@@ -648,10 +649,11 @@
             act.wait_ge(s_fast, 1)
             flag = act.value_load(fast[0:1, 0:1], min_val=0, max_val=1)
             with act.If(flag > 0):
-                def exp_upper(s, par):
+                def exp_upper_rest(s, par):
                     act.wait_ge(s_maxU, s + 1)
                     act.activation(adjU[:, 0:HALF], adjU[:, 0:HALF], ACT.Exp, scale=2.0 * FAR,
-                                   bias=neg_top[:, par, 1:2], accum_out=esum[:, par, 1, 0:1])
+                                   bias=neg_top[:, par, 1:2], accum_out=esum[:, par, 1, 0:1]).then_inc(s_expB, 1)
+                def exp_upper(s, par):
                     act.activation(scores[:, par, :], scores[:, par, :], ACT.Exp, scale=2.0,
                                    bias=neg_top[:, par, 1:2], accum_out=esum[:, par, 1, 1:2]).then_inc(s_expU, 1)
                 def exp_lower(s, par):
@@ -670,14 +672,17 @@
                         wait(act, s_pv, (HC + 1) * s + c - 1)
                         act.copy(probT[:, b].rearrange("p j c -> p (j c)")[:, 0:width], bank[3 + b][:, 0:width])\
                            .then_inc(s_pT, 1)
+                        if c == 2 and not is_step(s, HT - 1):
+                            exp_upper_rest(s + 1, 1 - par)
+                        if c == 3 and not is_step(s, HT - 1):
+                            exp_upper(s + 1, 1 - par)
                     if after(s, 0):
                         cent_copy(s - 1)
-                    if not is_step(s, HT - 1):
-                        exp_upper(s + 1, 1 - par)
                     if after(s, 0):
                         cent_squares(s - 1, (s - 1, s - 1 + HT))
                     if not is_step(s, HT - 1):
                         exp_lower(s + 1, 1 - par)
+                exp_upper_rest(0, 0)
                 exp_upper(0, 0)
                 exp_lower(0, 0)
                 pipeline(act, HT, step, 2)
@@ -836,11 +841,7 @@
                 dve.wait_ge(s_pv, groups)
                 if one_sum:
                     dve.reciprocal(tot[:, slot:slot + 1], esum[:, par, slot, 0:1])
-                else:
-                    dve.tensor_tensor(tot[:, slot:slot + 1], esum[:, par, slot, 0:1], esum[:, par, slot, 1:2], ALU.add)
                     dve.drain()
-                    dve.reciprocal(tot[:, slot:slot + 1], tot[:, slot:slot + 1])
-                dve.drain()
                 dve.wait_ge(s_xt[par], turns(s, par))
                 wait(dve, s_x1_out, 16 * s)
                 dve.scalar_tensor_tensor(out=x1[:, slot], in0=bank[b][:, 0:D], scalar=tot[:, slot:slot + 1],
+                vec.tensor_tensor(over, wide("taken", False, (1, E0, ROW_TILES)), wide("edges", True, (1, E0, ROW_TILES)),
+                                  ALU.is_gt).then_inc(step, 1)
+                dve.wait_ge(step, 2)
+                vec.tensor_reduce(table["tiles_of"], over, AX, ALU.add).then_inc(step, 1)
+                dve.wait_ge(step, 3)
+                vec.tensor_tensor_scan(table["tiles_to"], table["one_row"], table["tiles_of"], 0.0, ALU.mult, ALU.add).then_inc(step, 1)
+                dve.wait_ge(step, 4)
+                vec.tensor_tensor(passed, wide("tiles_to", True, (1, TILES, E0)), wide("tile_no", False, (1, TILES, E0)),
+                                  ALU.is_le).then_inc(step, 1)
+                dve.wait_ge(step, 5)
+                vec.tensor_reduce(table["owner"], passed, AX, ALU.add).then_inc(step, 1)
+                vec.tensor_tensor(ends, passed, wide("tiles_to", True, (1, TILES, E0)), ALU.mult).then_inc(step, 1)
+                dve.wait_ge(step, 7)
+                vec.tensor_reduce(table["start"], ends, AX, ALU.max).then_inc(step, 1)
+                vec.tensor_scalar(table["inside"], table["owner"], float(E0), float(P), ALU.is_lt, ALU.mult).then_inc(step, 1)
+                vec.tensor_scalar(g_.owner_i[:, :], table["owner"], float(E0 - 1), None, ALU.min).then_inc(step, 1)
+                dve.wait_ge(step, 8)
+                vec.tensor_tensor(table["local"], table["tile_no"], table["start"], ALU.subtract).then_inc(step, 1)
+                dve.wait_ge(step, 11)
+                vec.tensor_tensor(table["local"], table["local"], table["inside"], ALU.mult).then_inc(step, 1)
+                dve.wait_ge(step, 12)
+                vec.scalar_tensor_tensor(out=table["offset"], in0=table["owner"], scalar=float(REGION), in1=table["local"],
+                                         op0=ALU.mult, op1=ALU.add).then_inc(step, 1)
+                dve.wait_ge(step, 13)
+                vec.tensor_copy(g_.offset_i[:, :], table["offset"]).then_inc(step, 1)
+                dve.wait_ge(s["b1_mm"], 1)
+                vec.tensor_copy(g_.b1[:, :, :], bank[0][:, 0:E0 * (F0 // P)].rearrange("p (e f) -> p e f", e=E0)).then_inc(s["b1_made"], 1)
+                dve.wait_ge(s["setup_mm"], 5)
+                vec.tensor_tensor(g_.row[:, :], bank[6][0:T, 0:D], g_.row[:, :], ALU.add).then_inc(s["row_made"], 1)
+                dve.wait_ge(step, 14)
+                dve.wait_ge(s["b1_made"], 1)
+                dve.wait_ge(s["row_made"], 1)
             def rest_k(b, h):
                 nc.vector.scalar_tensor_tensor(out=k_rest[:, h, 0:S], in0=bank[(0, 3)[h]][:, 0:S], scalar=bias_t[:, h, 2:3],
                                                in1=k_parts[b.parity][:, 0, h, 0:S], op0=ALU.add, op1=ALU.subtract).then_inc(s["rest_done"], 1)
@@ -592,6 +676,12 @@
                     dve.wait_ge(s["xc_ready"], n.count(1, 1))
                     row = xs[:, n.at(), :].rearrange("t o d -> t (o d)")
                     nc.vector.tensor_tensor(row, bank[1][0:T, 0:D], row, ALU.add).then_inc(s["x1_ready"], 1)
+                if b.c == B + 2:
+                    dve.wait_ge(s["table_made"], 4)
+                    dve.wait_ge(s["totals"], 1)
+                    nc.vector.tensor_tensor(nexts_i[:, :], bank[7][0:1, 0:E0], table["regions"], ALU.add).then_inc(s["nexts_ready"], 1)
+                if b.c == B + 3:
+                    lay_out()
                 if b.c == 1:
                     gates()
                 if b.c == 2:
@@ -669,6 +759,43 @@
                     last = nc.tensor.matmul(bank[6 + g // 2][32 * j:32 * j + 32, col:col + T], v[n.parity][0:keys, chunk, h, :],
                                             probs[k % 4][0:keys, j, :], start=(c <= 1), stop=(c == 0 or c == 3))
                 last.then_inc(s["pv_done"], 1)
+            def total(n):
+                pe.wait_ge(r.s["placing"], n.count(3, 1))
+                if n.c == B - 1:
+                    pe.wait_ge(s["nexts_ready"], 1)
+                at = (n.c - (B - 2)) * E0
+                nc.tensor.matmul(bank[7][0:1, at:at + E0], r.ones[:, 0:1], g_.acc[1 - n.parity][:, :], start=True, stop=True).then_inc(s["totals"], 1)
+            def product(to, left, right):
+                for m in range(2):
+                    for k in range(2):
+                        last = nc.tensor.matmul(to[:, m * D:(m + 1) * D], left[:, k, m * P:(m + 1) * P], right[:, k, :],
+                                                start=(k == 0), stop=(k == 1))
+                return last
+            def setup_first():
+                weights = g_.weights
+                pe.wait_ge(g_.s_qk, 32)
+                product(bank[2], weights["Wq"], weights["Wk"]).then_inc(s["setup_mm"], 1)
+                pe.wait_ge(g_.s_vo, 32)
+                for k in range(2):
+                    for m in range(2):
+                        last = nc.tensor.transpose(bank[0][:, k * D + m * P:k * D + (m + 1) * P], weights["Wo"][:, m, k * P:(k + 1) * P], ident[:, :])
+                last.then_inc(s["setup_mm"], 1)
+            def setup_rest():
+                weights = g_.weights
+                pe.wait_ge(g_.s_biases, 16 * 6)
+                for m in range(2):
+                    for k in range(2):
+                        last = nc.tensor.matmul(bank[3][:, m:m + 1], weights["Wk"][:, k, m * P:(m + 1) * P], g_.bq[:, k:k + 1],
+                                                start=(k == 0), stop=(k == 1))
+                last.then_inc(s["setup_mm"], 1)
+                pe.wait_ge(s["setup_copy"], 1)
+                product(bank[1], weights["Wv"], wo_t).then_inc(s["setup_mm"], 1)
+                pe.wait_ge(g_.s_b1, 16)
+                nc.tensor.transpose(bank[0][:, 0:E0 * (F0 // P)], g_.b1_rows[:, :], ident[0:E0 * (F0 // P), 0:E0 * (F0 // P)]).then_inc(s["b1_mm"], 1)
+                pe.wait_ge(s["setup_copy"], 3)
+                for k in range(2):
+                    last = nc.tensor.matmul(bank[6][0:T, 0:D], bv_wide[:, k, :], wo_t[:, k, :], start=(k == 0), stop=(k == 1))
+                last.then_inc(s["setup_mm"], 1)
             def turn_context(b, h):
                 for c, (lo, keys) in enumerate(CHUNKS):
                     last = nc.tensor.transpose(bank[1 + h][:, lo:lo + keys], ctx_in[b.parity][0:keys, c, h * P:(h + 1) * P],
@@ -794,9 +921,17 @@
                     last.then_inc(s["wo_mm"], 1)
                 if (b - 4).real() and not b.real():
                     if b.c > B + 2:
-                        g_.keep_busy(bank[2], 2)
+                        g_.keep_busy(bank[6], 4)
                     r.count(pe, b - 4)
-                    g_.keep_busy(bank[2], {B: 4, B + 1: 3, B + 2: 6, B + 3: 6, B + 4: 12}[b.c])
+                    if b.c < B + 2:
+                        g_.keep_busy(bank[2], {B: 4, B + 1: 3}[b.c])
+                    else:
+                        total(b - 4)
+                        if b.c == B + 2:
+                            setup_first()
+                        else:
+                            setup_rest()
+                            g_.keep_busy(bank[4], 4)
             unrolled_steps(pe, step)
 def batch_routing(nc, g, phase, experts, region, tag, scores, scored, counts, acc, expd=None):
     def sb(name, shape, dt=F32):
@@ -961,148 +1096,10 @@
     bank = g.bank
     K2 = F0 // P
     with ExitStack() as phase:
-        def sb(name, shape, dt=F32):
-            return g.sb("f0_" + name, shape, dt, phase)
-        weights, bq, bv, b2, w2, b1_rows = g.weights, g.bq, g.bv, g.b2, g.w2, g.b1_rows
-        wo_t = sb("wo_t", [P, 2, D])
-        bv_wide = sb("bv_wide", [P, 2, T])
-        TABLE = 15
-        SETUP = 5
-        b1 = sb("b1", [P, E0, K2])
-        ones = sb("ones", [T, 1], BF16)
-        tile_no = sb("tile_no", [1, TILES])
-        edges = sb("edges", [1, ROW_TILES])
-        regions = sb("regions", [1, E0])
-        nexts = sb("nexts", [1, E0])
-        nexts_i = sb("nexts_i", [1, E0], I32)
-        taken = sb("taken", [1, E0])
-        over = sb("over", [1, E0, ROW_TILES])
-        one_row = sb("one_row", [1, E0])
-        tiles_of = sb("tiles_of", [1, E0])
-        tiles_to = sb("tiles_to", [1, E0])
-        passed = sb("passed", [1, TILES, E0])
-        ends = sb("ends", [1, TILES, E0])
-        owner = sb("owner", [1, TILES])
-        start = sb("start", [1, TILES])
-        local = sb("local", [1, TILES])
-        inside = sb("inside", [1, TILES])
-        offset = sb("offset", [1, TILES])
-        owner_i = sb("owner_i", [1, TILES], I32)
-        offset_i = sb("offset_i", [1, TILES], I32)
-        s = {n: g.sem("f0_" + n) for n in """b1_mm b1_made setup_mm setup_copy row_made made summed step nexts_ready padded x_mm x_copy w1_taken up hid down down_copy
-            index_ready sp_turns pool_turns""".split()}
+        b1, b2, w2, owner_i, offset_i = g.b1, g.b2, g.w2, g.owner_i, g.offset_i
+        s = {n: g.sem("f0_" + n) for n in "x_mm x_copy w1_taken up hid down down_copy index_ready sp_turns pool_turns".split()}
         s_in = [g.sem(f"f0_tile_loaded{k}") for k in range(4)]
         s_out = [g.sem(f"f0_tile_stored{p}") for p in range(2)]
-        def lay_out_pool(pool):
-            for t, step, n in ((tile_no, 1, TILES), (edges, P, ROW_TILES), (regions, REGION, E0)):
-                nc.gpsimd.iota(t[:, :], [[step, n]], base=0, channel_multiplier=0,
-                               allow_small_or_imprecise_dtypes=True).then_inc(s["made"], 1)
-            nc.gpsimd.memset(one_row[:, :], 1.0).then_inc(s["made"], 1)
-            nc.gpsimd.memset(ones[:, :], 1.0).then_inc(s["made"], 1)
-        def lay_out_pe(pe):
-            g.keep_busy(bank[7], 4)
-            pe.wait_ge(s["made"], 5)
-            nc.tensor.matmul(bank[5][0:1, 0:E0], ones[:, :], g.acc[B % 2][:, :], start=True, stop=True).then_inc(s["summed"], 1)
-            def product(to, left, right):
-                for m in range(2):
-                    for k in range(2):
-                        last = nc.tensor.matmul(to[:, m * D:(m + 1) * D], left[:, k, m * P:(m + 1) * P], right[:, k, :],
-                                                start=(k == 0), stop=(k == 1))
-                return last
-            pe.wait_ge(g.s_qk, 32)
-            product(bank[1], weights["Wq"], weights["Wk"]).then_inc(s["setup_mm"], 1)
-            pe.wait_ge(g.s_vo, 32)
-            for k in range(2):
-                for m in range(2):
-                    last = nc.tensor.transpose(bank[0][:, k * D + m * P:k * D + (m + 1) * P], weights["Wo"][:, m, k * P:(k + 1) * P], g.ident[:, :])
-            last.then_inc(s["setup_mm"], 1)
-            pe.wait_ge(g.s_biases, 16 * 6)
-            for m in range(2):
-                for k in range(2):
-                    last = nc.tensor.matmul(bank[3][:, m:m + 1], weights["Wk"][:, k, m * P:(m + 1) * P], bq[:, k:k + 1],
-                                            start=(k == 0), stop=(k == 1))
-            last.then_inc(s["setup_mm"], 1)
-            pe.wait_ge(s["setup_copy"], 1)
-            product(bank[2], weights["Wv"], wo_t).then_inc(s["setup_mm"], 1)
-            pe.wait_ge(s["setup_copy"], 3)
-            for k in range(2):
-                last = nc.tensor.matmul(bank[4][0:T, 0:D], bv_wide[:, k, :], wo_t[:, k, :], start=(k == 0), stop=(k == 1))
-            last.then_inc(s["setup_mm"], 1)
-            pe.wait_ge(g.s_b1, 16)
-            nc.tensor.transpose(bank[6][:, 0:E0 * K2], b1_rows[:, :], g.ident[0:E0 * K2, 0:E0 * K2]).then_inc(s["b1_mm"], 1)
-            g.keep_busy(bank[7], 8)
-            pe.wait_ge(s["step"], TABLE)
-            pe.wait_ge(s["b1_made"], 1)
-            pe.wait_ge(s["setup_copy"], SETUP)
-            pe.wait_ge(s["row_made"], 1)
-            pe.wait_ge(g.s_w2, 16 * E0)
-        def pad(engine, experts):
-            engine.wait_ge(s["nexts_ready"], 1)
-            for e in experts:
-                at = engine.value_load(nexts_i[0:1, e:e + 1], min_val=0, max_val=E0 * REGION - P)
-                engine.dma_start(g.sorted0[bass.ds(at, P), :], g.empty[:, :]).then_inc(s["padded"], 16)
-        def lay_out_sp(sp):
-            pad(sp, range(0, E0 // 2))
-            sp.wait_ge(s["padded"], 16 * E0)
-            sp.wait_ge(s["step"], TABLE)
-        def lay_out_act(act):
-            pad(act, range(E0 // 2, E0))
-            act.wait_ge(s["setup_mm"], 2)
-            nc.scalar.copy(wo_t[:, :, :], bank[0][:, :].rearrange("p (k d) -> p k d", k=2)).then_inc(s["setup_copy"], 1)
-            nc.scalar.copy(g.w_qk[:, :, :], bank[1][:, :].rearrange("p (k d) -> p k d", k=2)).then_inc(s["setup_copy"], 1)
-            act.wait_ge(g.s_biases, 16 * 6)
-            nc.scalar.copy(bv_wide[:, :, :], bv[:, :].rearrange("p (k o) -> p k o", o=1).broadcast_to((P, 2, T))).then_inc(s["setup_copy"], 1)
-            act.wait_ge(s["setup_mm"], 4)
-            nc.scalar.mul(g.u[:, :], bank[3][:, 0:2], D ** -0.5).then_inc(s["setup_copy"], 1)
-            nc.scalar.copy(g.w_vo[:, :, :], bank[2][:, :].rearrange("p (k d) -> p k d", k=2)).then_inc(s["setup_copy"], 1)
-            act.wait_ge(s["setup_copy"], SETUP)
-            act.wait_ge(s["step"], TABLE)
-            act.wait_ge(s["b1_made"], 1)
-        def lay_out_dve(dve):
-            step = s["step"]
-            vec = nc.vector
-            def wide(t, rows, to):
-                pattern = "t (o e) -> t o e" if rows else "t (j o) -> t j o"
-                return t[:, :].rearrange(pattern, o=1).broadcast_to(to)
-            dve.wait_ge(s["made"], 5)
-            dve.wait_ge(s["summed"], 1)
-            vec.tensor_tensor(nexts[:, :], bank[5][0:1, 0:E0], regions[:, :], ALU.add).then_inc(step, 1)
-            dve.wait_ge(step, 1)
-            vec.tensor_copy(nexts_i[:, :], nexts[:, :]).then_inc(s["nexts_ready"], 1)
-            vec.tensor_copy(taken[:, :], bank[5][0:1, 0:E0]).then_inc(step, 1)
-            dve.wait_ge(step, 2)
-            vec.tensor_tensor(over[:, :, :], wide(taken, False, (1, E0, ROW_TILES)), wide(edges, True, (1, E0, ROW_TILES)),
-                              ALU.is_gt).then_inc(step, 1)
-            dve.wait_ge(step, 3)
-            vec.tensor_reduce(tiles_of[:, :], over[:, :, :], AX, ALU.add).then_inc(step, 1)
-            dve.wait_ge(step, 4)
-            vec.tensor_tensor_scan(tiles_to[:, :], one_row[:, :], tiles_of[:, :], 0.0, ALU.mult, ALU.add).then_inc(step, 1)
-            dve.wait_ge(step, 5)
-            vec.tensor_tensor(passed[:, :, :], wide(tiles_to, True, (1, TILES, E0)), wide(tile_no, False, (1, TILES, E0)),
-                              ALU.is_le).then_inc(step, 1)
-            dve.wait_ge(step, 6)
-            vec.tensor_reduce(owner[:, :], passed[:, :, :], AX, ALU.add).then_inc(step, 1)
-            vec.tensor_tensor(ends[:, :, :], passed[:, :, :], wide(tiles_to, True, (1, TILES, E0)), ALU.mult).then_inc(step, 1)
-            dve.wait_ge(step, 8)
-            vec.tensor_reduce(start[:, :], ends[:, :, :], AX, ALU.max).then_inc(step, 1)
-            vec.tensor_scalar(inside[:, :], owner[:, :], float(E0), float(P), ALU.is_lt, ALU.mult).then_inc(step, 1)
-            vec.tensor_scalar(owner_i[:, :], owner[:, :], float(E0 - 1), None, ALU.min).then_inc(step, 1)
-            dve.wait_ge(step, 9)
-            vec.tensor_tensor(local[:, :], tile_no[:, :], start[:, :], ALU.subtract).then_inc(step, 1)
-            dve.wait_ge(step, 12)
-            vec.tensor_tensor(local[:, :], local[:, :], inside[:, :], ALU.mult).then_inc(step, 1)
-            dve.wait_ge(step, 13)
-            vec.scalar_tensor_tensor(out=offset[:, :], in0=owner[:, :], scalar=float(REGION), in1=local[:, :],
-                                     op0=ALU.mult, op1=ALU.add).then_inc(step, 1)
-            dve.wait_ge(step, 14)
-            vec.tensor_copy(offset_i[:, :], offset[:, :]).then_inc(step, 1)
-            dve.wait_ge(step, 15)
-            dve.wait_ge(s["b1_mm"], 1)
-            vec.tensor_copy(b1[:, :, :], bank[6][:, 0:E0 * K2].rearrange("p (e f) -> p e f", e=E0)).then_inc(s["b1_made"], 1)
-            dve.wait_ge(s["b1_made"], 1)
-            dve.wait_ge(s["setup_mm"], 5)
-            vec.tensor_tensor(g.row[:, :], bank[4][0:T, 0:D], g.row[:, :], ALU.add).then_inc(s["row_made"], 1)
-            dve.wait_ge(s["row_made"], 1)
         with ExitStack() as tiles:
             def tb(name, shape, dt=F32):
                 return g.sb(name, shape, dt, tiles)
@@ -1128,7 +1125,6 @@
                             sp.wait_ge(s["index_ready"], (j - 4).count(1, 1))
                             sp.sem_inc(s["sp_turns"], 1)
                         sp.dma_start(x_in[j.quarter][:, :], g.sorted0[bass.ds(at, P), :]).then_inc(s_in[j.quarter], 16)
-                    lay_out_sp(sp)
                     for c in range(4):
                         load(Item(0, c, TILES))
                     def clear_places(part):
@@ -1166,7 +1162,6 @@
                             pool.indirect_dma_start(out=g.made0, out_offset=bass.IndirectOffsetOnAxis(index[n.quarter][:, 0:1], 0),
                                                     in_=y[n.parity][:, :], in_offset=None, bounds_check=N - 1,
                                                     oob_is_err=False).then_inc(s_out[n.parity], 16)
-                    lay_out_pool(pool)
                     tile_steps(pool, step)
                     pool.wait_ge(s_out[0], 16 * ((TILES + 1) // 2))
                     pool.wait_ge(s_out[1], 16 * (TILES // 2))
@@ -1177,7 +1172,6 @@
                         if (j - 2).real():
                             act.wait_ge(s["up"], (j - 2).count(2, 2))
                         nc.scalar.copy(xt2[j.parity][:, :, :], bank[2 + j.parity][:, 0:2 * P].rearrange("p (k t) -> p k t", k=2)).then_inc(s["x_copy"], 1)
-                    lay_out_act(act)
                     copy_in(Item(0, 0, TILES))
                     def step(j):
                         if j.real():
* * * * * * *
• [What is being asked] Filter by the word "return": copy every line of the data that holds it.

• [Solution for this exercise]
+                return last
-            return g.sb("f0_" + name, shape, dt, phase)
-                return last
-                return t[:, :].rearrange(pattern, o=1).broadcast_to(to)
                 return g.sb(name, shape, dt, tiles)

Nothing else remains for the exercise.